**Assigned task:** Please copy out all lines of the entries that contain the word "each".

**Input:**
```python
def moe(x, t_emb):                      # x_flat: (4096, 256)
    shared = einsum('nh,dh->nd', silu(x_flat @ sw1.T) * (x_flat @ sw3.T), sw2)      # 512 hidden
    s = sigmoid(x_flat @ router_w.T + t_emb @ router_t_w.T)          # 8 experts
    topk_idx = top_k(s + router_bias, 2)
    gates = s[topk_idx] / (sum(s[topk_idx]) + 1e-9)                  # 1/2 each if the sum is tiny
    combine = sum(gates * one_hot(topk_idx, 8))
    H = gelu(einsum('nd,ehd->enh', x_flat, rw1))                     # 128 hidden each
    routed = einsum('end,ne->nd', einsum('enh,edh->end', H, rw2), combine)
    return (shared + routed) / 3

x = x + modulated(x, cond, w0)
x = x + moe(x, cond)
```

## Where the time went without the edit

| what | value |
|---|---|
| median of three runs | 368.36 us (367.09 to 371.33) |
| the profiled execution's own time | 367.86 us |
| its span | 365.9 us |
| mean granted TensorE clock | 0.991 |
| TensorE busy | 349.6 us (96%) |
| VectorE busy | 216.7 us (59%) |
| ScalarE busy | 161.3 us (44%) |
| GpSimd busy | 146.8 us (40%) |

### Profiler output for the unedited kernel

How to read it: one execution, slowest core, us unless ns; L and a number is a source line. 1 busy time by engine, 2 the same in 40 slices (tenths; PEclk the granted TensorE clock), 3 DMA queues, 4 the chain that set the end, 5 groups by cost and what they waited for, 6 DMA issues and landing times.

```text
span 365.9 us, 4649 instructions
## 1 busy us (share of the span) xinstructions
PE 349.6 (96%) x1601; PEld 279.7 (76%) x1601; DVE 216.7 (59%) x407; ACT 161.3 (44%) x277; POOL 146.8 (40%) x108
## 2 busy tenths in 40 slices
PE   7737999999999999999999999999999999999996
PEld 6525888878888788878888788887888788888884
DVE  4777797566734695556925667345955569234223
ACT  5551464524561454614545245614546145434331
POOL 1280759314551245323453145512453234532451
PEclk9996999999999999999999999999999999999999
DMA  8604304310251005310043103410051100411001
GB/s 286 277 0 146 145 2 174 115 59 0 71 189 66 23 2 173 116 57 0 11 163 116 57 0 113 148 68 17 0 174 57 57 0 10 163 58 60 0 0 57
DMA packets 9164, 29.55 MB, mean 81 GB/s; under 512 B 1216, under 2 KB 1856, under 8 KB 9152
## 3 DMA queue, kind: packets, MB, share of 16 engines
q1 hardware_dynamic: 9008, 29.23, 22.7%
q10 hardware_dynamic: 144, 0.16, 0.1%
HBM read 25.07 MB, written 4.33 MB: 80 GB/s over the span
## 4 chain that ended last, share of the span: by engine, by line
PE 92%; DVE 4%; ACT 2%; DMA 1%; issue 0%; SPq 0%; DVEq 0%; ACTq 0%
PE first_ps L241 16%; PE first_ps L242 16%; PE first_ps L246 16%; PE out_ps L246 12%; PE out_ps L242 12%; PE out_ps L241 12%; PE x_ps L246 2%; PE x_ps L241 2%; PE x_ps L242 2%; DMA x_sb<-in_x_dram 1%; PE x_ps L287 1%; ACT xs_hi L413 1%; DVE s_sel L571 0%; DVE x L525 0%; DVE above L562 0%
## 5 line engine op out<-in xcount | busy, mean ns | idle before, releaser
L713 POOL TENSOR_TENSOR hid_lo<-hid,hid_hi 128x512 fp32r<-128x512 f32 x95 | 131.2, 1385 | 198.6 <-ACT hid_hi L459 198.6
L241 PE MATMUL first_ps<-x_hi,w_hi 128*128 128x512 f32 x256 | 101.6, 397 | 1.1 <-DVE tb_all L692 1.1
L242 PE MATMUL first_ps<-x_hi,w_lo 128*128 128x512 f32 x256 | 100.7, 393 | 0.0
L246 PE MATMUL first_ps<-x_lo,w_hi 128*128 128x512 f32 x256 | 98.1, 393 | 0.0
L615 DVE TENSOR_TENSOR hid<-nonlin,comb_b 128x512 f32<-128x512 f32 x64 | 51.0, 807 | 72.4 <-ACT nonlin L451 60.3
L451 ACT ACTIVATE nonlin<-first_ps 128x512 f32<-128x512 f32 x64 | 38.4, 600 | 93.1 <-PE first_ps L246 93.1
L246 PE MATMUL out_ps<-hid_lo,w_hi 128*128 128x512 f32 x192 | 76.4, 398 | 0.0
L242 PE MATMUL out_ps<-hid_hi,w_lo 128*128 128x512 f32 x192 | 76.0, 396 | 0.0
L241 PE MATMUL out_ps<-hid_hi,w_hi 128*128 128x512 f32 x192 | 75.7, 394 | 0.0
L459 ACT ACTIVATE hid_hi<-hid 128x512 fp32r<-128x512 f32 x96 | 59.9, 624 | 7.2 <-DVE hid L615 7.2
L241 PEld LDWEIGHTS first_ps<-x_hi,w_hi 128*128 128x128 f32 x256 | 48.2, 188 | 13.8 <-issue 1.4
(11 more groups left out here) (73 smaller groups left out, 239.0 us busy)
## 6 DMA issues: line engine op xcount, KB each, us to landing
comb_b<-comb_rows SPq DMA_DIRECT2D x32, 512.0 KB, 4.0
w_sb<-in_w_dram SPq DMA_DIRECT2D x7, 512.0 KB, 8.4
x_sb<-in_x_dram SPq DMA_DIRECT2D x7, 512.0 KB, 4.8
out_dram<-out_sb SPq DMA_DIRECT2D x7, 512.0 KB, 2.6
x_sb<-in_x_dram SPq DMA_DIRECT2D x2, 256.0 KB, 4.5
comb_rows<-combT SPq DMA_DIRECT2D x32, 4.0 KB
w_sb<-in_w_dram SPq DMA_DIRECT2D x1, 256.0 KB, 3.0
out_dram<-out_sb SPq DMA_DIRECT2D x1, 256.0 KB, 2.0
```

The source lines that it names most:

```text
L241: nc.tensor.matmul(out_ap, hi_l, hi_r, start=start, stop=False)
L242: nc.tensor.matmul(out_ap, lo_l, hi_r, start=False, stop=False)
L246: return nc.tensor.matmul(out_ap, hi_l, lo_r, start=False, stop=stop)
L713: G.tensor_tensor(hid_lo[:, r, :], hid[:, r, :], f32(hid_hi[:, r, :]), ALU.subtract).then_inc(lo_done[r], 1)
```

**Answer space:**
    gates = s[topk_idx] / (sum(s[topk_idx]) + 1e-9)                  # 1/2 each if the sum is tiny
    H = gelu(einsum('nd,ehd->enh', x_flat, rw1))                     # 128 hidden each
## 6 DMA issues: line engine op xcount, KB each, us to landing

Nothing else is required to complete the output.